● **EXERCISE**
Identify every line in the records below that contains the word "bhnd", and reproduce each one.

**** MATERIAL SUPPLIED ****

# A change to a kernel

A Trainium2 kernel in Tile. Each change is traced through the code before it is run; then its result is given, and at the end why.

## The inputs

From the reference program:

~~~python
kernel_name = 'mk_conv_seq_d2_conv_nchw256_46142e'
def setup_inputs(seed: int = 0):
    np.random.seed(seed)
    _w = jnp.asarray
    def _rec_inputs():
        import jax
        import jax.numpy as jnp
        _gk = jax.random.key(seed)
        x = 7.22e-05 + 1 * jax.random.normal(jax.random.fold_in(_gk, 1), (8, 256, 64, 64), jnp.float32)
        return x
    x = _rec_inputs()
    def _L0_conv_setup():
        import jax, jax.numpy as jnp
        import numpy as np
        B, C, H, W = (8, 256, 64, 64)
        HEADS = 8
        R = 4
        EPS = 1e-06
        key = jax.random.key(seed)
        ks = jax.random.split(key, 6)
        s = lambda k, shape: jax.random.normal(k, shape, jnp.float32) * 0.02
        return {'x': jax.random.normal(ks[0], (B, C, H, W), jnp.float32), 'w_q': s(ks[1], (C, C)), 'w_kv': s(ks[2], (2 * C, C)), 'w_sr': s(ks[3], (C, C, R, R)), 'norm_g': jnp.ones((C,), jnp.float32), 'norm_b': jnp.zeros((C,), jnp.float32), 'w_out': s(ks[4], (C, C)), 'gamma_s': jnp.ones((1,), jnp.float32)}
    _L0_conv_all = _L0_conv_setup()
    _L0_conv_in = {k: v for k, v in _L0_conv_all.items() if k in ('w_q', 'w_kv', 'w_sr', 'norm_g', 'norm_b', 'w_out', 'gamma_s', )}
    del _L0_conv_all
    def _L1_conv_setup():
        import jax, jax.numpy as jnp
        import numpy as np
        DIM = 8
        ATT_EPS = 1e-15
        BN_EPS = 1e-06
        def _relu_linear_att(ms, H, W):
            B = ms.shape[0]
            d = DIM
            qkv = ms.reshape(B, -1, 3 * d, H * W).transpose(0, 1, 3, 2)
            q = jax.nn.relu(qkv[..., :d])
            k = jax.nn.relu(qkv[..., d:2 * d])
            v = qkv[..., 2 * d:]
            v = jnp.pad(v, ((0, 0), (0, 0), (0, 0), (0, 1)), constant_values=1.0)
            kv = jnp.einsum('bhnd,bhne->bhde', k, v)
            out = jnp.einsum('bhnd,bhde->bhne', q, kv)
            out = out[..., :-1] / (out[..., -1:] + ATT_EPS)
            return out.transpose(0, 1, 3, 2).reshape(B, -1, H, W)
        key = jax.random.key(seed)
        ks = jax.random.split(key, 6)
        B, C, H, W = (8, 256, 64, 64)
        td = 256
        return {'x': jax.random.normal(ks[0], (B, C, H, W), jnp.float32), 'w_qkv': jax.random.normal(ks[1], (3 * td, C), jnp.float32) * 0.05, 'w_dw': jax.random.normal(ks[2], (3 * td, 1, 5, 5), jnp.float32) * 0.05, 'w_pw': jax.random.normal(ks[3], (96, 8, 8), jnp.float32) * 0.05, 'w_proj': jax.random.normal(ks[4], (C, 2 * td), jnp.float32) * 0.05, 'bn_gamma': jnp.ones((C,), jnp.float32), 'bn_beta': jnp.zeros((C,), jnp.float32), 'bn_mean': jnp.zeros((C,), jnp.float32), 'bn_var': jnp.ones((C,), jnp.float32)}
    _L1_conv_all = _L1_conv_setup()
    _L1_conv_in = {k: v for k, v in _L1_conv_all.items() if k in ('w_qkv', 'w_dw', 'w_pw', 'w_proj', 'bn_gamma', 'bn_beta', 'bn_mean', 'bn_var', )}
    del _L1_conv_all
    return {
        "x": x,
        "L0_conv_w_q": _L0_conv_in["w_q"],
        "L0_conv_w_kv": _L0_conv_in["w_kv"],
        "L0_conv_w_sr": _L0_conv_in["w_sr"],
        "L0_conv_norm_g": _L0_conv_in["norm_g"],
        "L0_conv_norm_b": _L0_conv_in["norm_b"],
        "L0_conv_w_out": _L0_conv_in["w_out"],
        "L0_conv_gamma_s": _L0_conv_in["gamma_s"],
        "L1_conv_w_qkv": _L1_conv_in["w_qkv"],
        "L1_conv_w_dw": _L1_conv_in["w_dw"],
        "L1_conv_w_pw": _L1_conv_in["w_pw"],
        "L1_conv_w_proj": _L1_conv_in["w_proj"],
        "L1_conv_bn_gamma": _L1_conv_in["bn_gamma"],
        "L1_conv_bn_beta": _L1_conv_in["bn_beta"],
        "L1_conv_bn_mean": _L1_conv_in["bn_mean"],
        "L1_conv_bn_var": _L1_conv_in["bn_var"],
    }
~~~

****
**** MATERIAL SUPPLIED ****

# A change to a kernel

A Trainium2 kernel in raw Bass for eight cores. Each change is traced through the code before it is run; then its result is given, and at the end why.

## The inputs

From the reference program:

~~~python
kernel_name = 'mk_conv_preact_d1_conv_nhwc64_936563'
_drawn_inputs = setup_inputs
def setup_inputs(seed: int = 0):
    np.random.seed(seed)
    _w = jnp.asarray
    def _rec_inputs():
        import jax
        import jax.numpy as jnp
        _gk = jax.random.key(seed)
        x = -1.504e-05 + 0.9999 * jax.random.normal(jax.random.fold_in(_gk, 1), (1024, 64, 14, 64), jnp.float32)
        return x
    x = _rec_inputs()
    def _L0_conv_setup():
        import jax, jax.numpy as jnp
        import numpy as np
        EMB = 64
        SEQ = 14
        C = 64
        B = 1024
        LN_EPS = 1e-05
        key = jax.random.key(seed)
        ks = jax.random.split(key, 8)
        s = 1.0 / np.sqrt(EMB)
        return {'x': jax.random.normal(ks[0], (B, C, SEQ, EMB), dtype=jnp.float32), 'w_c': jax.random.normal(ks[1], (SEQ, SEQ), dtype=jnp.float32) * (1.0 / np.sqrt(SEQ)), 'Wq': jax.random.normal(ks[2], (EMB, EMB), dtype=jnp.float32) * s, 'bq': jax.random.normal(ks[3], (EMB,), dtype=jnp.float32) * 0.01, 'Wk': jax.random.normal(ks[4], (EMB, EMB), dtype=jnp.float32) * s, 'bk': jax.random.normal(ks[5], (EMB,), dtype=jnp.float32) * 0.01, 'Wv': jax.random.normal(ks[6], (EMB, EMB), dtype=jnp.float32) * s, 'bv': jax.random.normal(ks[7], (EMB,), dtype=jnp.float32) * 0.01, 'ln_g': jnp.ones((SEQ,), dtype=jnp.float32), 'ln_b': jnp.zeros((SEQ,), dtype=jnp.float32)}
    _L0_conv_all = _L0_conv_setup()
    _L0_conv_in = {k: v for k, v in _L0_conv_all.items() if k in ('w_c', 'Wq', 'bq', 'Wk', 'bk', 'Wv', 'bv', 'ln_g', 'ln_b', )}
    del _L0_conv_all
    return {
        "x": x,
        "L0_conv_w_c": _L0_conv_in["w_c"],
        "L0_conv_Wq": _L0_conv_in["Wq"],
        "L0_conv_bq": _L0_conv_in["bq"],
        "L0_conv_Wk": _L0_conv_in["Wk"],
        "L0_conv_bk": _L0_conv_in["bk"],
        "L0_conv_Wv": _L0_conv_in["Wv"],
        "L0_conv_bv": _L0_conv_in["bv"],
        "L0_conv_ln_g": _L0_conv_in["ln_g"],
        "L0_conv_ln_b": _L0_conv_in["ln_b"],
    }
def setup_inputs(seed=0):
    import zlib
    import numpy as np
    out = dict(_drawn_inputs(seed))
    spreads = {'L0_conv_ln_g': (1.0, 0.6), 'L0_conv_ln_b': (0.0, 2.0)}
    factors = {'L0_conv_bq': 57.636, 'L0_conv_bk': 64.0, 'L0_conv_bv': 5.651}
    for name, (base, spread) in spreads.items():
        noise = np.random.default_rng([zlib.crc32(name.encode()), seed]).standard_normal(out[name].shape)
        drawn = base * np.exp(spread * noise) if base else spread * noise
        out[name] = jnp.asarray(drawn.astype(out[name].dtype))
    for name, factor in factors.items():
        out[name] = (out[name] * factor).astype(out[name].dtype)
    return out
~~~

****
**** MATERIAL SUPPLIED ****

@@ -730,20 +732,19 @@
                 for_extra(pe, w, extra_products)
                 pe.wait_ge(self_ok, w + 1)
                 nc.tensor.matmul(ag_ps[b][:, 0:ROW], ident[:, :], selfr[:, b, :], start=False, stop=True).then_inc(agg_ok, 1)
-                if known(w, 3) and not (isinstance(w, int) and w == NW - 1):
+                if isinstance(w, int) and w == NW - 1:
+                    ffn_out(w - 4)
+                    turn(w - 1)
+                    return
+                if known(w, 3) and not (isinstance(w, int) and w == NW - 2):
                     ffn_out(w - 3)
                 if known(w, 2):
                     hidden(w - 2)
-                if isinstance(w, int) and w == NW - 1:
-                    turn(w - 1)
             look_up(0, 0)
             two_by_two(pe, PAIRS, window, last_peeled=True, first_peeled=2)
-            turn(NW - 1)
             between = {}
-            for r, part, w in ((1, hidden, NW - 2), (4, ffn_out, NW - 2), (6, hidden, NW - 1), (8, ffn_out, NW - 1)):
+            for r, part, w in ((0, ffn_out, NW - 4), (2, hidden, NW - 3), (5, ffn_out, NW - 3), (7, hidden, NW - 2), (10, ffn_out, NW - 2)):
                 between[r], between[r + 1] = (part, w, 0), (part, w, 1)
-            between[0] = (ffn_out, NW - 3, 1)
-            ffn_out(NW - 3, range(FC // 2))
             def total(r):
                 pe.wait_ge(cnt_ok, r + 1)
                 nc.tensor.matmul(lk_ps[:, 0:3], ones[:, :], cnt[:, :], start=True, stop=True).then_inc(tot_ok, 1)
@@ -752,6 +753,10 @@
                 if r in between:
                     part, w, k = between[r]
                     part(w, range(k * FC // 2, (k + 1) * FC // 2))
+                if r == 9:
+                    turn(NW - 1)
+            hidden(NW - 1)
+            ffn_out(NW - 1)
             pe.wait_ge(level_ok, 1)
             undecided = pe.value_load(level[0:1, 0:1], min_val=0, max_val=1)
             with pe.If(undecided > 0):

****

● **EXERCISE RESPONSE**
            kv = jnp.einsum('bhnd,bhne->bhde', k, v)
            out = jnp.einsum('bhnd,bhde->bhne', q, kv)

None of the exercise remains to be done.